Celebrating a Farr-Booth Centennial

With thousands of years of recorded history to draw from, every day of the year has some distinction as an anniversary. Today, the 27th of September, is the 958th anniversary of the day William, Duke of Normandy, set sail to conquer England, the 560th anniversary of the birth of Cosimo de’ Medici, founder of the de facto ruling family of Renaissance Florence, and the 100th anniversary of the wedding of Henry Scripps Booth to Carolyn Elizabeth Farr. Here at Cranbrook, it is this last anniversary that holds top billing on our calendars. 

Carolyn Elizabeth Farr, on her wedding day. Courtesy of Cranbrook Archives, Cranbrook Center for Collections and Research.
Henry Scripps Booth, on his wedding day. He later joked that it was the last time that he would ever wear a waistcoat. Courtesy of Cranbrook Archives, Cranbrook Center for Collections and Research.

Henry Booth, youngest son of Cranbrook’s founders, George and Ellen Booth, and Carolyn Farr, daughter of shipbuilding magnate Merton Elmer Farr and Emma Rothe, first announced their engagement on June 29th, 1925. Neither of them believed in long engagements, it appears, as they were married just three months later, at the First Congregational Church in Detroit. The wedding had some competition for most memorable event of the year for Carolyn Farr. On August 30th, while on her way home from a shopping trip to New York City to complete her trousseau, Carolyn’s train crashed into the back of another train which had made an accidental stop on the westbound line near Syracuse.  
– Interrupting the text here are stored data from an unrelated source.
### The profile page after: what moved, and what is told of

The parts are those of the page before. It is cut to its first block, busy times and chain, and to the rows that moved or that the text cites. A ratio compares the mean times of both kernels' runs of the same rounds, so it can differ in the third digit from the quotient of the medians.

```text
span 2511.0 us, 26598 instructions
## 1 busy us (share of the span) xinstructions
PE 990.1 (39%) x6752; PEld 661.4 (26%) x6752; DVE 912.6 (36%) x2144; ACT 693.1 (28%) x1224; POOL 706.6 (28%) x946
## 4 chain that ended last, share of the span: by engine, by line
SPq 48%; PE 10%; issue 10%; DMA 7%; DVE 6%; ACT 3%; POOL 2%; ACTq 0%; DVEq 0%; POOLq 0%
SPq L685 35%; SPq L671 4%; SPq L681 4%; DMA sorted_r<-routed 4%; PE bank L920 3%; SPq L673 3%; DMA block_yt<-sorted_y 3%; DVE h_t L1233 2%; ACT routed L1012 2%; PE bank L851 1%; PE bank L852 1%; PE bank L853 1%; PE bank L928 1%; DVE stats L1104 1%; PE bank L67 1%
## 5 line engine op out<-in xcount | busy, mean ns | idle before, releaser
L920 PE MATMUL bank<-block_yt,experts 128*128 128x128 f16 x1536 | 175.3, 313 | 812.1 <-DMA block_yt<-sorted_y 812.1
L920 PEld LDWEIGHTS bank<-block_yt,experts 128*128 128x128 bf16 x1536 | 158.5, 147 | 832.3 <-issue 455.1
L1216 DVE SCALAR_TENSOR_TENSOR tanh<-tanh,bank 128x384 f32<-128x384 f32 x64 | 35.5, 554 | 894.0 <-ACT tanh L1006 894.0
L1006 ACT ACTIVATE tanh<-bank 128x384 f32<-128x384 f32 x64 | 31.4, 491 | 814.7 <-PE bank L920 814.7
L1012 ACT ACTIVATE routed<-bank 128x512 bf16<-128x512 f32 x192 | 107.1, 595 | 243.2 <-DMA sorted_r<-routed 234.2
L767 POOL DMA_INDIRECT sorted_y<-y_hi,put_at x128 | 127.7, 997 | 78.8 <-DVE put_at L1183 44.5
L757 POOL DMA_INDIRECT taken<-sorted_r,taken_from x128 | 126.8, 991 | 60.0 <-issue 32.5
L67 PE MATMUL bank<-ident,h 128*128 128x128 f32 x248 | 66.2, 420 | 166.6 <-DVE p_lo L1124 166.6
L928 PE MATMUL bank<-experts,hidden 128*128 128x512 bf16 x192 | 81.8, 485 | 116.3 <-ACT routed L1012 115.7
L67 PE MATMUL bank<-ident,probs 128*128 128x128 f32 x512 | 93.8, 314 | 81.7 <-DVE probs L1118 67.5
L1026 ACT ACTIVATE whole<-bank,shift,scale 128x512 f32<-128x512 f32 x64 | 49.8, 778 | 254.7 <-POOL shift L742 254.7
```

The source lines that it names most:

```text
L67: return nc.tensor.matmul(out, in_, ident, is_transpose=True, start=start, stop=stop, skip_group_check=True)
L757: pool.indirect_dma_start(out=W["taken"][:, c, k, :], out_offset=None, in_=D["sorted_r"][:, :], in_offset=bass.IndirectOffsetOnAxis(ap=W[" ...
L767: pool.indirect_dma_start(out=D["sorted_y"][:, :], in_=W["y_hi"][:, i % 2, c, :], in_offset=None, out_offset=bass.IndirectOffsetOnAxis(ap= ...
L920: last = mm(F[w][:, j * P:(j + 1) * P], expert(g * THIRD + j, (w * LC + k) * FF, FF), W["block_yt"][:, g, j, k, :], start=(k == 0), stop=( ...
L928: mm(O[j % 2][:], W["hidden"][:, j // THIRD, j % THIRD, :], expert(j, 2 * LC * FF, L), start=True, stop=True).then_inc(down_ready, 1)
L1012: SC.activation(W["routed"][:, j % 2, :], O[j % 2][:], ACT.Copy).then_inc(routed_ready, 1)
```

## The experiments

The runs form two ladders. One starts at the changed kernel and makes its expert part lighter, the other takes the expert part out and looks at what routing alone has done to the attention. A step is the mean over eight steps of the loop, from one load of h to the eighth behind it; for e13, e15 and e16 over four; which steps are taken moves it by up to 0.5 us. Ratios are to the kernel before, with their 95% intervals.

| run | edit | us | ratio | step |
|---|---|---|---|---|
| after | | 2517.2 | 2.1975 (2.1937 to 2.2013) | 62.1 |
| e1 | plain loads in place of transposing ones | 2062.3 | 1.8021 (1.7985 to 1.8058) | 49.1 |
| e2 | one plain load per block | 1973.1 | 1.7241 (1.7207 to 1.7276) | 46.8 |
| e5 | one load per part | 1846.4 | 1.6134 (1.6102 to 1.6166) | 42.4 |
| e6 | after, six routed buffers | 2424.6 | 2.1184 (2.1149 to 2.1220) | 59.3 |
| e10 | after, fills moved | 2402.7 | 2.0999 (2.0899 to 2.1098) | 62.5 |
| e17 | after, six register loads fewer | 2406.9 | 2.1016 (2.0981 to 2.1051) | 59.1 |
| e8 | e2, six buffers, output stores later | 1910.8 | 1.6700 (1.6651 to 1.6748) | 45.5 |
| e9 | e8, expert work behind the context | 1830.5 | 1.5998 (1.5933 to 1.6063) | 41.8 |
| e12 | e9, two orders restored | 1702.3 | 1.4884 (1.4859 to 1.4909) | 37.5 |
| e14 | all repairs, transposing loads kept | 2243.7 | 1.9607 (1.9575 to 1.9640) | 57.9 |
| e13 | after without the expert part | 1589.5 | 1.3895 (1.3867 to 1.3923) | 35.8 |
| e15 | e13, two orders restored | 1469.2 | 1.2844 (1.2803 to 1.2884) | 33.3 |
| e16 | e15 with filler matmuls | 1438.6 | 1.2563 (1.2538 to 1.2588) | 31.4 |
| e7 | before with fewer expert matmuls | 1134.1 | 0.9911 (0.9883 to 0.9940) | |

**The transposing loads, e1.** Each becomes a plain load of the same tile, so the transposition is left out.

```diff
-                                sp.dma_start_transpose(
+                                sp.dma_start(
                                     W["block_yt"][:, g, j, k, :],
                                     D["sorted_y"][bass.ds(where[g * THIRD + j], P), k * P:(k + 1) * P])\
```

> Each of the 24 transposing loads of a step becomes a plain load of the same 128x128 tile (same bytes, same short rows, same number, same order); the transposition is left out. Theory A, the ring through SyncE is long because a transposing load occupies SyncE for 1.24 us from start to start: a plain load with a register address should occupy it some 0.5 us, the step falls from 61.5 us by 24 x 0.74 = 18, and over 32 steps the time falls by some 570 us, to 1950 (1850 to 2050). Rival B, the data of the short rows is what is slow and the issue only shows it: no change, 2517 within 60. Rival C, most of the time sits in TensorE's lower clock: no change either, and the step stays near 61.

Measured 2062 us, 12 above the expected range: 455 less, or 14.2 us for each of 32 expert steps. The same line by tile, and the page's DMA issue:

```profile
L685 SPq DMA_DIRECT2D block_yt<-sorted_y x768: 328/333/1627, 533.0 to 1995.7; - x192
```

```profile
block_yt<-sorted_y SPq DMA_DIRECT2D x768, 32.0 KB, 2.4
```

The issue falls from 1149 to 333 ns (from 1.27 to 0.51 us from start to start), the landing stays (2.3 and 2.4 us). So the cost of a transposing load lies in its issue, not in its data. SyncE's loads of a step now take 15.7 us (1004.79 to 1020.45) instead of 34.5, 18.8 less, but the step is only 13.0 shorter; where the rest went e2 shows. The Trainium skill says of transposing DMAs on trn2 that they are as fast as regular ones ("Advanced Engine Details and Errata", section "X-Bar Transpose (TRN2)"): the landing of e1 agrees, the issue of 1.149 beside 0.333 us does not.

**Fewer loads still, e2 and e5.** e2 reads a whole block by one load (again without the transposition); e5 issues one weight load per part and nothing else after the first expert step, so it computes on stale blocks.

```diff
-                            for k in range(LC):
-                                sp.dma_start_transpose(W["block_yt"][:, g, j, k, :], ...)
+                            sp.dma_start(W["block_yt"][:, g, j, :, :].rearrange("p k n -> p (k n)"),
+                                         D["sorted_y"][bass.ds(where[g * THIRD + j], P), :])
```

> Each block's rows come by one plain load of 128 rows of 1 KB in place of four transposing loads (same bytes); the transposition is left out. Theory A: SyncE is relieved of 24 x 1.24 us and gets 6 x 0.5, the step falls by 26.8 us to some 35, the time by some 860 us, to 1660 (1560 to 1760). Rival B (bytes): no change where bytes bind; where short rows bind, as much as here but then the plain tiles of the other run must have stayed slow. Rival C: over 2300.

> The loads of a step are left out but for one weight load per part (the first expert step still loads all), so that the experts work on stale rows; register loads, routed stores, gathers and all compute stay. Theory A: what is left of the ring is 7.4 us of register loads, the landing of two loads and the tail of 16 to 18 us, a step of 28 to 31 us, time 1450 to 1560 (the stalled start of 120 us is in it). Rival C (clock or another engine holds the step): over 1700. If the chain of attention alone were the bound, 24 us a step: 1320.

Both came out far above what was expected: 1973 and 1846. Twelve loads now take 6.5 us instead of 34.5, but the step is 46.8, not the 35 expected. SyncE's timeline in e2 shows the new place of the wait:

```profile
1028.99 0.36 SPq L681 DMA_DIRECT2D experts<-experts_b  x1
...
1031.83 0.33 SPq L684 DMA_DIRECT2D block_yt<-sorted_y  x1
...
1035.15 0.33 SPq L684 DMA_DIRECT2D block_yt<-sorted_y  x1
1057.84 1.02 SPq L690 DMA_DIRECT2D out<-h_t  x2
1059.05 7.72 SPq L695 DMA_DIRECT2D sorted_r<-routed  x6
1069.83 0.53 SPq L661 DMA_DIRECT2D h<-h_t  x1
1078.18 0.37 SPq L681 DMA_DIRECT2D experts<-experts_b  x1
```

Clipping from Buffalo Courier, August 31, 1924, page 56

Fortunately, no one was killed in the crash. Some members of a Boy Scouts troop riding at the back of the rear train actually slept through the collision and had to be shaken awake by their bemused troop leaders. Though she escaped serious injury, the crash left Carolyn with cuts on her nose and mouth, which may have still been painful on her wedding day, though they are invisible in her wedding photos.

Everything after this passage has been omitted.